Correlation Between Merck and CYIOS
Can any of the company-specific risk be diversified away by investing in both Merck and CYIOS at the same time? Although using a correlation coefficient on its own may not help to predict future stock returns, this module helps to understand the diversifiable risk of combining Merck and CYIOS into the same portfolio, which is an essential part of the fundamental portfolio management process.
By analyzing existing cross correlation between Merck Company and CYIOS, you can compare the effects of market volatilities on Merck and CYIOS and check how they will diversify away market risk if combined in the same portfolio for a given time horizon. You can also utilize pair trading strategies of matching a long position in Merck with a short position of CYIOS. Check out your portfolio center. Please also check ongoing floating volatility patterns of Merck and CYIOS.
Diversification Opportunities for Merck and CYIOS
Poor diversification
The 3 months correlation between Merck and CYIOS is 0.66. Overlapping area represents the amount of risk that can be diversified away by holding Merck Company and CYIOS in the same portfolio, assuming nothing else is changed. The correlation between historical prices or returns on CYIOS and Merck is a relative statistical measure of the degree to which these equity instruments tend to move together. The correlation coefficient measures the extent to which returns on Merck Company are associated (or correlated) with CYIOS. Values of the correlation coefficient range from -1 to +1, where. The correlation of zero (0) is possible when the price movement of CYIOS has no effect on the direction of Merck i.e., Merck and CYIOS go up and down completely randomly.
Pair Corralation between Merck and CYIOS
Considering the 90-day investment horizon Merck is expected to generate 4.15 times less return on investment than CYIOS. But when comparing it to its historical volatility, Merck Company is 6.31 times less risky than CYIOS. It trades about 0.02 of its potential returns per unit of risk.
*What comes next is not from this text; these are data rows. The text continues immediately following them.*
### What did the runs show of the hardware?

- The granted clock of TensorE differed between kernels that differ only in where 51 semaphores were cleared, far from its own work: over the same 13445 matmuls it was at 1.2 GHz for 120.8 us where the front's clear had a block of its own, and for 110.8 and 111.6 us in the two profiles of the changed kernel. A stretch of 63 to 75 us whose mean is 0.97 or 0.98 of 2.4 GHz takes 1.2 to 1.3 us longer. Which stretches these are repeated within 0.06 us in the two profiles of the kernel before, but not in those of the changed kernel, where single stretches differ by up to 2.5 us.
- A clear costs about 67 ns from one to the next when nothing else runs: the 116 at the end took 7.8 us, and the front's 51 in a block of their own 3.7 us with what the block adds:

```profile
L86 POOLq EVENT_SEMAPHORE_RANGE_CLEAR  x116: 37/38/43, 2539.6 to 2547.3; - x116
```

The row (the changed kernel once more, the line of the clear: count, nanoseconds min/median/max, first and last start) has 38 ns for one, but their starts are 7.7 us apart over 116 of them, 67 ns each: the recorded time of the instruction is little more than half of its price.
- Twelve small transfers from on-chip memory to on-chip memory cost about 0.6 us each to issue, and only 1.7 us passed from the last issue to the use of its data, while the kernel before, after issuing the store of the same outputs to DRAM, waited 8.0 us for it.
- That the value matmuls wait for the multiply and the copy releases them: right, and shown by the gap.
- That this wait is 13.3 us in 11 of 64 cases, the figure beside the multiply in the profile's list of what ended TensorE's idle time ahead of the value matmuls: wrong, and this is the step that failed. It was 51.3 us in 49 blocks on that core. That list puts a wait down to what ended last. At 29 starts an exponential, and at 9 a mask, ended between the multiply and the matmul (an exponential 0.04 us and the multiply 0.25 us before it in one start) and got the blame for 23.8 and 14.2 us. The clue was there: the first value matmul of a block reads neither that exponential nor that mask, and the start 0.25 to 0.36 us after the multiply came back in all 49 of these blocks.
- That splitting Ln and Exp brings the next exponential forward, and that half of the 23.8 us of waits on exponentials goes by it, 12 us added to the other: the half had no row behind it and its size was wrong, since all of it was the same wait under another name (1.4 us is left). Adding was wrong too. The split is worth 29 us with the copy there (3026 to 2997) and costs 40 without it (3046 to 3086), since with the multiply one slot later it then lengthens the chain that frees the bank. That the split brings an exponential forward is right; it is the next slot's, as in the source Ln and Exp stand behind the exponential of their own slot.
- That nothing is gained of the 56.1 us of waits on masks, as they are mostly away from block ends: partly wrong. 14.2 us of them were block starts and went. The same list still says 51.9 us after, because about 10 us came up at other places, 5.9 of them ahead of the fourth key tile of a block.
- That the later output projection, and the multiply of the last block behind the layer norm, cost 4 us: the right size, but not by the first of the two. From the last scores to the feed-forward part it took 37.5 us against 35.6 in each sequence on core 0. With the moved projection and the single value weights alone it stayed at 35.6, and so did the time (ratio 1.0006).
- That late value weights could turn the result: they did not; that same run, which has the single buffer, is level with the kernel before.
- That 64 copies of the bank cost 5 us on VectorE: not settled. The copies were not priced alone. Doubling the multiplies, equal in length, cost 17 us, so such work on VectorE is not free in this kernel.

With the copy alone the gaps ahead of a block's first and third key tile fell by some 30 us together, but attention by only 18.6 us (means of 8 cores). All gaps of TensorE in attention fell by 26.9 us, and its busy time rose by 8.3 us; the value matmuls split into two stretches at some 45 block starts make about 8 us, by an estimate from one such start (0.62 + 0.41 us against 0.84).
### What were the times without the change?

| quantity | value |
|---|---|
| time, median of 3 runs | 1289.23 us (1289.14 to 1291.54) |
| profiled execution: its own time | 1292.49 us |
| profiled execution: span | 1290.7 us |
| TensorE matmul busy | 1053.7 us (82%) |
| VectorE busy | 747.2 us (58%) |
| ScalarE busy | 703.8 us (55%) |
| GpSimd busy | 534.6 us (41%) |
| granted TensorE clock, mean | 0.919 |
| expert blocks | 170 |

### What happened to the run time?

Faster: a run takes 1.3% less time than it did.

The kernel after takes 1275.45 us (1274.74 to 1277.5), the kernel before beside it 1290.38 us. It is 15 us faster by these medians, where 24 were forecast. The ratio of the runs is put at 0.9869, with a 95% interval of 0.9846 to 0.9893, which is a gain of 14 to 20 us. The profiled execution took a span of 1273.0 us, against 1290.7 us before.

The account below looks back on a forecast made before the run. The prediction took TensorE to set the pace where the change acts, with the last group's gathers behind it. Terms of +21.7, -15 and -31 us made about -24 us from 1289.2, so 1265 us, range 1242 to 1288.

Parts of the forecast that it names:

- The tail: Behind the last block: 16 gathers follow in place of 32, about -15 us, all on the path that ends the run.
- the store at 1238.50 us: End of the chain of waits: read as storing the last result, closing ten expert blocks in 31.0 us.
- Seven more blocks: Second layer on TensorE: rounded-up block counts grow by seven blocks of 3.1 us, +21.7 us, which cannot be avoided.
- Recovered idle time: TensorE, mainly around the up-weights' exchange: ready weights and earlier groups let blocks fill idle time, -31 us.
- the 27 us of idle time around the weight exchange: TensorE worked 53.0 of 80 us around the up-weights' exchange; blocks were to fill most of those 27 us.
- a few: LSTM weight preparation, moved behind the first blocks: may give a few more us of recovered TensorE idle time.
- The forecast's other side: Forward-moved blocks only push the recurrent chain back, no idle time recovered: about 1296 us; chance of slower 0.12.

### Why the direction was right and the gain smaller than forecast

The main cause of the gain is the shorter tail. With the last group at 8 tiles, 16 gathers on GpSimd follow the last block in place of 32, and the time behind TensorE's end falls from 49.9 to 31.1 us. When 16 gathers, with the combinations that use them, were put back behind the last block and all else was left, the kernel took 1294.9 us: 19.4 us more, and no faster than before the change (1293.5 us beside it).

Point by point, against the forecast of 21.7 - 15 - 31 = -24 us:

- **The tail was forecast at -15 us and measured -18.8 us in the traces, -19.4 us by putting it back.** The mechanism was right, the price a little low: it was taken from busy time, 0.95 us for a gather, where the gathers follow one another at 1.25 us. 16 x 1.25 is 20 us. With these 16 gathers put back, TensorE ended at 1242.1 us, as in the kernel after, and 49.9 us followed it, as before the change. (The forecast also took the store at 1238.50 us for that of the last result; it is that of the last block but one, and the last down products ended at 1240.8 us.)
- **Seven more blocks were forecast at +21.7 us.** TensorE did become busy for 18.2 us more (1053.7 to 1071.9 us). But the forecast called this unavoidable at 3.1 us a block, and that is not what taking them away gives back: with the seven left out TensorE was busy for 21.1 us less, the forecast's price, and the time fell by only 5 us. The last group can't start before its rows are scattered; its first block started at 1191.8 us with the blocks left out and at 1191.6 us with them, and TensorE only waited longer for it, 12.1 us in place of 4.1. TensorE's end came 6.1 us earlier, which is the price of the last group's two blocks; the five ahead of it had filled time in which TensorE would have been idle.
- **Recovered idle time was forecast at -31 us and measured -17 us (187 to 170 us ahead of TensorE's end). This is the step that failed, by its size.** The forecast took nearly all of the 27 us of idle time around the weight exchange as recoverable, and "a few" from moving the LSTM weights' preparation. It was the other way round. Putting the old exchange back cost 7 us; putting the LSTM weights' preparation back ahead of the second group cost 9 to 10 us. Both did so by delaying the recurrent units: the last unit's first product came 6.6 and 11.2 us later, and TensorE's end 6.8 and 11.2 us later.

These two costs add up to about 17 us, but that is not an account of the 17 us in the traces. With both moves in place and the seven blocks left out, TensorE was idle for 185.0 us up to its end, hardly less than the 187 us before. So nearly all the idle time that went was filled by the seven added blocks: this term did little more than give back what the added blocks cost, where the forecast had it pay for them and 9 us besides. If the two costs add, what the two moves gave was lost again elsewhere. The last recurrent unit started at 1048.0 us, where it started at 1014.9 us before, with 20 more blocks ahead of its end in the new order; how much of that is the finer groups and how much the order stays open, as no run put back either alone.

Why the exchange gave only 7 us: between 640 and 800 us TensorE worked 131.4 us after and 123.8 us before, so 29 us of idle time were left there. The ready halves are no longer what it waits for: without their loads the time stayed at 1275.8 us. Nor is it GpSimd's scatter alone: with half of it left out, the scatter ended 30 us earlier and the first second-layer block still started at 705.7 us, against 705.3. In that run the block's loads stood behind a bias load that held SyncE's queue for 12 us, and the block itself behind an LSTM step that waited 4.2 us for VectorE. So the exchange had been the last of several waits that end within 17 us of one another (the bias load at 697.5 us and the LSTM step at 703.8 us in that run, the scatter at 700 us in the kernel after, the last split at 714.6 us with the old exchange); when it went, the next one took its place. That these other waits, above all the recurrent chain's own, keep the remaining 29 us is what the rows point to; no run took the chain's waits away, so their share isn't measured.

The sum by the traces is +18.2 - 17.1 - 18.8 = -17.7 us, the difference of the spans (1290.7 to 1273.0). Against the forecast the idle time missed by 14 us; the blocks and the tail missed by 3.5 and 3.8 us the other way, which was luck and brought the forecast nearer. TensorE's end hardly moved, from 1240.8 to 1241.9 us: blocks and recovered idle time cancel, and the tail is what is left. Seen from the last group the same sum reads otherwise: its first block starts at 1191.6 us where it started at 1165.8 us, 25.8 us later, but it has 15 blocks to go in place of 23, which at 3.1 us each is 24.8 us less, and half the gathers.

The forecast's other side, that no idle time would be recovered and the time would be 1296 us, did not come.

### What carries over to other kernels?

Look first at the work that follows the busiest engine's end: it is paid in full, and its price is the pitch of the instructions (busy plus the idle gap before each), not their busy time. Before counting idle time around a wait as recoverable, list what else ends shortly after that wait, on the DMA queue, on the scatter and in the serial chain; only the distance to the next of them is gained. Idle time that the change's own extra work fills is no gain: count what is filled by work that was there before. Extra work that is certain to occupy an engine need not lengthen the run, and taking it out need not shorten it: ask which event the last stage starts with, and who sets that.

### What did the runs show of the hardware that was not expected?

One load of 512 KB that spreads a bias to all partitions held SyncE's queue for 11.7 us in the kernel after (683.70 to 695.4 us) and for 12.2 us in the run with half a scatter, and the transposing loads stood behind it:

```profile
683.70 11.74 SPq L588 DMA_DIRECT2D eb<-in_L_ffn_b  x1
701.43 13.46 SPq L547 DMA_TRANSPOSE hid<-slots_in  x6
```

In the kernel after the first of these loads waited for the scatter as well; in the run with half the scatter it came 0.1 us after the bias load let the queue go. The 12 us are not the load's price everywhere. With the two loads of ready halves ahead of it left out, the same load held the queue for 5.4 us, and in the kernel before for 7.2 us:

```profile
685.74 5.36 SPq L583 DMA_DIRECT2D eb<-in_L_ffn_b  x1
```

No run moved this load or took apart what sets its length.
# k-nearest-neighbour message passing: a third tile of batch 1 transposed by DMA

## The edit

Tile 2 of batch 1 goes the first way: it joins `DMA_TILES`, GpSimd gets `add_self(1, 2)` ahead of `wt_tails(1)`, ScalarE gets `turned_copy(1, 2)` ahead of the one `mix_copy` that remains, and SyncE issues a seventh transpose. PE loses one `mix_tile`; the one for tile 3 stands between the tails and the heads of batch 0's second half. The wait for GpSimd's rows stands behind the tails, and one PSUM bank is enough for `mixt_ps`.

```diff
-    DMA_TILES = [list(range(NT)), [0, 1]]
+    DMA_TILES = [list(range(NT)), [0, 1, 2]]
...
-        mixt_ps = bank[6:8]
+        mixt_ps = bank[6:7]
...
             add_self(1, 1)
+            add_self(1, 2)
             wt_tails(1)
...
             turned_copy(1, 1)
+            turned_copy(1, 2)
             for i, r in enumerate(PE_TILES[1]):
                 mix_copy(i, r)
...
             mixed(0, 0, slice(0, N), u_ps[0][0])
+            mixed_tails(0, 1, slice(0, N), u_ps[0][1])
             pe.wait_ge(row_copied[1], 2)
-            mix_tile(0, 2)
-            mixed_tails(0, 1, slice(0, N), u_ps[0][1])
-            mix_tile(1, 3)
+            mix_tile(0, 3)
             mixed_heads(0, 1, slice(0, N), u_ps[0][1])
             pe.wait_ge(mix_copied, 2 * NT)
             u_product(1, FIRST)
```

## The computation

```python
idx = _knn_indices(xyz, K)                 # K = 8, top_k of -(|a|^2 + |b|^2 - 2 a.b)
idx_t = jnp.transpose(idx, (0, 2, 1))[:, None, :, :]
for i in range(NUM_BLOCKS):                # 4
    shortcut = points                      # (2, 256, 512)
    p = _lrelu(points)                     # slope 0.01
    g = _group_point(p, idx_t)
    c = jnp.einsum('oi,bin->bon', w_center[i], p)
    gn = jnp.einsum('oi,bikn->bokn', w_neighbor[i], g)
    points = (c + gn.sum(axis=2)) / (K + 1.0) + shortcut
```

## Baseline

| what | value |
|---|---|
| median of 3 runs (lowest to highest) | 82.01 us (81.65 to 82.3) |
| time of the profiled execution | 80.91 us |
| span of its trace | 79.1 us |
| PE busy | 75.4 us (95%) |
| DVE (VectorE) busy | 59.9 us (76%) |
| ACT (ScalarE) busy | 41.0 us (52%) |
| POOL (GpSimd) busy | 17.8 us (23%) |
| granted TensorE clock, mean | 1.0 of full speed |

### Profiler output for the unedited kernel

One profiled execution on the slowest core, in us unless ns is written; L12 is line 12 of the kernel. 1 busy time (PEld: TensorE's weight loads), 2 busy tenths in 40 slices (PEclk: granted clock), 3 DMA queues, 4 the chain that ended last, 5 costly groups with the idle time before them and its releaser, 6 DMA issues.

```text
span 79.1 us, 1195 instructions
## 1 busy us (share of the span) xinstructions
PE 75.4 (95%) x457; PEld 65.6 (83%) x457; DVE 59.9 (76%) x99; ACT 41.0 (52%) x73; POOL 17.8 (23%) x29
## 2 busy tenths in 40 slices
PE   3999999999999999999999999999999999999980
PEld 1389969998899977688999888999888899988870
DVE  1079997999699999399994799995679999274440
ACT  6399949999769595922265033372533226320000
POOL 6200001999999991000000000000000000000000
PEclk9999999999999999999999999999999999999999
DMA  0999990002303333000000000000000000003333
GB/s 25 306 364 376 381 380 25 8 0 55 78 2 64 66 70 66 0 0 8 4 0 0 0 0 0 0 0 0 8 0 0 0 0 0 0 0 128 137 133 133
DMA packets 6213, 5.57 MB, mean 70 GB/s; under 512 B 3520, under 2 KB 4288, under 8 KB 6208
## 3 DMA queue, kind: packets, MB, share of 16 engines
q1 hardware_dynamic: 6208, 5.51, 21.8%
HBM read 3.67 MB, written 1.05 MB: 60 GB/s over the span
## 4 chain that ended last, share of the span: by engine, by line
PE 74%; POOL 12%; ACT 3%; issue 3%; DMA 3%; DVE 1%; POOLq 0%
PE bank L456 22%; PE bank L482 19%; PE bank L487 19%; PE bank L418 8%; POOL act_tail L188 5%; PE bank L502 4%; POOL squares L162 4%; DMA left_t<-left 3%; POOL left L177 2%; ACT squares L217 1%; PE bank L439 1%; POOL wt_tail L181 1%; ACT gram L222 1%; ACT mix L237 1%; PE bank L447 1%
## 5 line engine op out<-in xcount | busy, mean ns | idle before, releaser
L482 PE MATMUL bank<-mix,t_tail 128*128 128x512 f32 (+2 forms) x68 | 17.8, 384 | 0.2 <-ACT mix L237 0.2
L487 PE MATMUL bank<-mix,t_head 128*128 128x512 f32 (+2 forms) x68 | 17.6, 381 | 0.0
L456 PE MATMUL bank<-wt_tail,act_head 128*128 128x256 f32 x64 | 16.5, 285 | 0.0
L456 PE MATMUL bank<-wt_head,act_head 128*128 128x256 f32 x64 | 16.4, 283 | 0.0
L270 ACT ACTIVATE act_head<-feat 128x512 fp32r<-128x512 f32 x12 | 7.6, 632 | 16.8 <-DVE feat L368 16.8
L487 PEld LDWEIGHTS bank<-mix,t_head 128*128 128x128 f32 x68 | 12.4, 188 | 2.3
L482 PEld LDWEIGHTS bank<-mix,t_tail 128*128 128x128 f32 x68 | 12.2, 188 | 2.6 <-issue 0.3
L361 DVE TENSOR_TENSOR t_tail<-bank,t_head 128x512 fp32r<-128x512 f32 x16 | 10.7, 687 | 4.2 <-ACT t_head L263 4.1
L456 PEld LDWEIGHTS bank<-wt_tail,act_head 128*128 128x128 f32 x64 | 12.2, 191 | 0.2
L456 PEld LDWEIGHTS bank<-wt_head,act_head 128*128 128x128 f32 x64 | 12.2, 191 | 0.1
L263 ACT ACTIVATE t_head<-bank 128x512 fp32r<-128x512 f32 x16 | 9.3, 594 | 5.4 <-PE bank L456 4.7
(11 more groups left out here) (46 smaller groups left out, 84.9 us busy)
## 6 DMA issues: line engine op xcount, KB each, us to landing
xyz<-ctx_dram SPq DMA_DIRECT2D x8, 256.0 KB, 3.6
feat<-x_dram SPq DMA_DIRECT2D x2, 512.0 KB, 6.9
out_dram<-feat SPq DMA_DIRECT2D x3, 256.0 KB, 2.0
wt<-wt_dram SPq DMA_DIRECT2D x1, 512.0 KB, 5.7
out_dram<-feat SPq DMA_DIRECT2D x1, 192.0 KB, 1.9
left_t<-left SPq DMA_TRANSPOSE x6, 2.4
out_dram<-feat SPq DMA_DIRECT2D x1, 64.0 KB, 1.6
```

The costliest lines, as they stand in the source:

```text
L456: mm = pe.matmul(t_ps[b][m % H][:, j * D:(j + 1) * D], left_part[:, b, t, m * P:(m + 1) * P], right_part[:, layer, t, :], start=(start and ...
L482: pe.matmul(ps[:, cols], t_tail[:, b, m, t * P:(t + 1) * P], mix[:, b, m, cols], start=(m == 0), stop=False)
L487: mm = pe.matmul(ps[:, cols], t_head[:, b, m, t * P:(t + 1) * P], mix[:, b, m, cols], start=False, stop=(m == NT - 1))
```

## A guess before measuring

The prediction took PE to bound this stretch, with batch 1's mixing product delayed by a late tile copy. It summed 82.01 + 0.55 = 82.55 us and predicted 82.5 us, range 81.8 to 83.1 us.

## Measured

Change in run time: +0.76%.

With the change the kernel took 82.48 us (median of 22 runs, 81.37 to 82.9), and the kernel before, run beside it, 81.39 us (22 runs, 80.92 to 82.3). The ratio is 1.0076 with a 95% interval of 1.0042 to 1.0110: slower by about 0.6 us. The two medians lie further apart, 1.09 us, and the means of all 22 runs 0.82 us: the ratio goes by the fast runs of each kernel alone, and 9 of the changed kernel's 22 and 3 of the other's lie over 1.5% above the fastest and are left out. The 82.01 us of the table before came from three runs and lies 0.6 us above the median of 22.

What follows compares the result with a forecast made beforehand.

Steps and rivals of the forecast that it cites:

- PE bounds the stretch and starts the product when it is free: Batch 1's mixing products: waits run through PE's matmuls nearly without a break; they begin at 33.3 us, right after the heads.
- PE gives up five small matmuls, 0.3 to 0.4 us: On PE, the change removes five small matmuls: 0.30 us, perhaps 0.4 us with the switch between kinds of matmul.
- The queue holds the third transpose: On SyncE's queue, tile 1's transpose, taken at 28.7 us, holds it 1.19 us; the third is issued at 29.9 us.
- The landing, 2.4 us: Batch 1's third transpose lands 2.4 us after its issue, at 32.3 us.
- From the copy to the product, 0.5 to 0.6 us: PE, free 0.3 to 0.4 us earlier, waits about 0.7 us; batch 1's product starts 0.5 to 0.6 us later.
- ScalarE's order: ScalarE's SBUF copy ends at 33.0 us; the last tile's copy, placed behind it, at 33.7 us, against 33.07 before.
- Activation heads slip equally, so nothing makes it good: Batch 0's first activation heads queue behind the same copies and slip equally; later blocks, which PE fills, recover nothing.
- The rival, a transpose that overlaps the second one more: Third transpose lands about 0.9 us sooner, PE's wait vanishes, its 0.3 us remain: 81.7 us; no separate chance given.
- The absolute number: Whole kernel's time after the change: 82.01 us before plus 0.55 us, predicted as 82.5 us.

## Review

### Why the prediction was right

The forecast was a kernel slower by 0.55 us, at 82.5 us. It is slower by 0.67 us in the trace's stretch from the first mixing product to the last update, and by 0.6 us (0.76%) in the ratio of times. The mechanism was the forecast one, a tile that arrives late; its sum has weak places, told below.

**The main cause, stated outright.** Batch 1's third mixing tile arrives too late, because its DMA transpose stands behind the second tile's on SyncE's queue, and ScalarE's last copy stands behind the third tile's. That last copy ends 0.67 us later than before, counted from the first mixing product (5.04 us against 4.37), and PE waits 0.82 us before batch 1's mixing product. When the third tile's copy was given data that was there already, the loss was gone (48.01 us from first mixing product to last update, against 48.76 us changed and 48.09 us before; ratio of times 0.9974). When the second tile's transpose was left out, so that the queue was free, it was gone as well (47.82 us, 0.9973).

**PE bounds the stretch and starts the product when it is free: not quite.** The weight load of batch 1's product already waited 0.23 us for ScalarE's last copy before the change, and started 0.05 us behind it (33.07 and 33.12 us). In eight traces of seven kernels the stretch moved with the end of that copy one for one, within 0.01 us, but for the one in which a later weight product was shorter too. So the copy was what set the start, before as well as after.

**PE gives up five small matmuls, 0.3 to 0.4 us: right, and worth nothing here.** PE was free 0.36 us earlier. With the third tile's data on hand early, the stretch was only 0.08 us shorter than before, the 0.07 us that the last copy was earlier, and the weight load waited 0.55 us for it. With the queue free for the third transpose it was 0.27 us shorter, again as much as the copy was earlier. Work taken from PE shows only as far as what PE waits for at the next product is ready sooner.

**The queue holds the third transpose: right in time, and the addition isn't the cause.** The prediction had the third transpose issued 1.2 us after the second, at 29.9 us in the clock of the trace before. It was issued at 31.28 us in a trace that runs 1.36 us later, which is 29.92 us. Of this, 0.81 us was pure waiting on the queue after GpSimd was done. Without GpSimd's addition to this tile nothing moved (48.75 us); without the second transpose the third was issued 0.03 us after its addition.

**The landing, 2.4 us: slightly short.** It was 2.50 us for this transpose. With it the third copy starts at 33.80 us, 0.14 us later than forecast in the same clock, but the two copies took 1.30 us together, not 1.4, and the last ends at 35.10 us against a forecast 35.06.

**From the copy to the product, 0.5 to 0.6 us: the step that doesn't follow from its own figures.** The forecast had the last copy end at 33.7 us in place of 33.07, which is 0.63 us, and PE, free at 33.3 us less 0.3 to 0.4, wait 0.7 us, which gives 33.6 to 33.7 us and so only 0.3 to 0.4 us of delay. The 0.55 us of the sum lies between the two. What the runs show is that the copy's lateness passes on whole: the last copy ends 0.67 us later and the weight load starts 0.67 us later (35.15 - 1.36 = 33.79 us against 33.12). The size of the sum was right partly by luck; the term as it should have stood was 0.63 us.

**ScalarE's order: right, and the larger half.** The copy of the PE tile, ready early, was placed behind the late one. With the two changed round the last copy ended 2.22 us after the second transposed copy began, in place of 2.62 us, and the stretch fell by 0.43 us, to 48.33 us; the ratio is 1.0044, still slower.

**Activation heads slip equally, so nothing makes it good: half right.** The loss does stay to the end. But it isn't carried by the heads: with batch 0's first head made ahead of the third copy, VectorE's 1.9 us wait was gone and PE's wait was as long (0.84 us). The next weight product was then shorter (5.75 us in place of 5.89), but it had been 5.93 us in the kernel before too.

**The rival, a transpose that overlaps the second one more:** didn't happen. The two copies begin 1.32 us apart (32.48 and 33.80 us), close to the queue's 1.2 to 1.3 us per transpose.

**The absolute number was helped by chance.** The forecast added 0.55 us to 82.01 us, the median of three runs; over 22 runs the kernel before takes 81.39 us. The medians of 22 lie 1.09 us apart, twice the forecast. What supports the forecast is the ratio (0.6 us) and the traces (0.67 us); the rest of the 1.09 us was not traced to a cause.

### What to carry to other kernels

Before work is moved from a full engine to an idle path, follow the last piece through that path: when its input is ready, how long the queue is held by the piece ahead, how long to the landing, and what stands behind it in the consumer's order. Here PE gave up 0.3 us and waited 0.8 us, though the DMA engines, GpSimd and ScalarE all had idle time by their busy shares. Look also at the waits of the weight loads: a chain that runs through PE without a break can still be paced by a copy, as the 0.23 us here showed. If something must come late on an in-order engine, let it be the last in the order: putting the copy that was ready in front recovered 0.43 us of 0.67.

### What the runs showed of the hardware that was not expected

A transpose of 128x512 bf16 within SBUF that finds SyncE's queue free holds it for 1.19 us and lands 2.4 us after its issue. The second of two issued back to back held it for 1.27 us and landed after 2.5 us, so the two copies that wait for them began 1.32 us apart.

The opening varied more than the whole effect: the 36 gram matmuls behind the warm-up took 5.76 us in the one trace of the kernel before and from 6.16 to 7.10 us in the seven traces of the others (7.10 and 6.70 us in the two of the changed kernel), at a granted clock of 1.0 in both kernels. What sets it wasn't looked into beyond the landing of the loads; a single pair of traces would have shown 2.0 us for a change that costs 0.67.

CYIOS is currently generating about 0.01 of returns per unit of risk over similar time horizon. If you would invest 0.99 in CYIOS on September 12, 2024 and sell it today you would lose (0.06) from holding CYIOS or give up 6.06% of portfolio value over 90 days.
Time Period | 3 Months [change] |
Direction | Moves Together |
Strength | Significant |
Accuracy | 100.0% |
Values | Daily Returns |
Merck Company vs. CYIOS
Performance |
Timeline |
Merck Company |
CYIOS |
Merck and CYIOS Volatility Contrast
Predicted Return Density |
Returns |
Pair Trading with Merck and CYIOS
The main advantage of trading using opposite Merck and CYIOS positions is that it hedges away some unsystematic risk. Because of two separate transactions, even if Merck position performs unexpectedly, CYIOS can make up some of the losses. Pair trading also minimizes risk from directional movements in the market. For example, if an entire industry or sector drops because of unexpected headlines, the short position in CYIOS will offset losses from the drop in CYIOS's long position.Merck vs. Victory Integrity Smallmid Cap | Merck vs. Hilton Worldwide Holdings | Merck vs. NVIDIA | Merck vs. JPMorgan Chase Co |
CYIOS vs. Cosmos Group Holdings | CYIOS vs. Mill City Ventures | CYIOS vs. Finance of America | CYIOS vs. Zip Co Limited |
Check out your portfolio center.Note that this page's information should be used as a complementary analysis to find the right mix of equity instruments to add to your existing portfolios or create a brand new portfolio. You can also try the Pattern Recognition module to use different Pattern Recognition models to time the market across multiple global exchanges.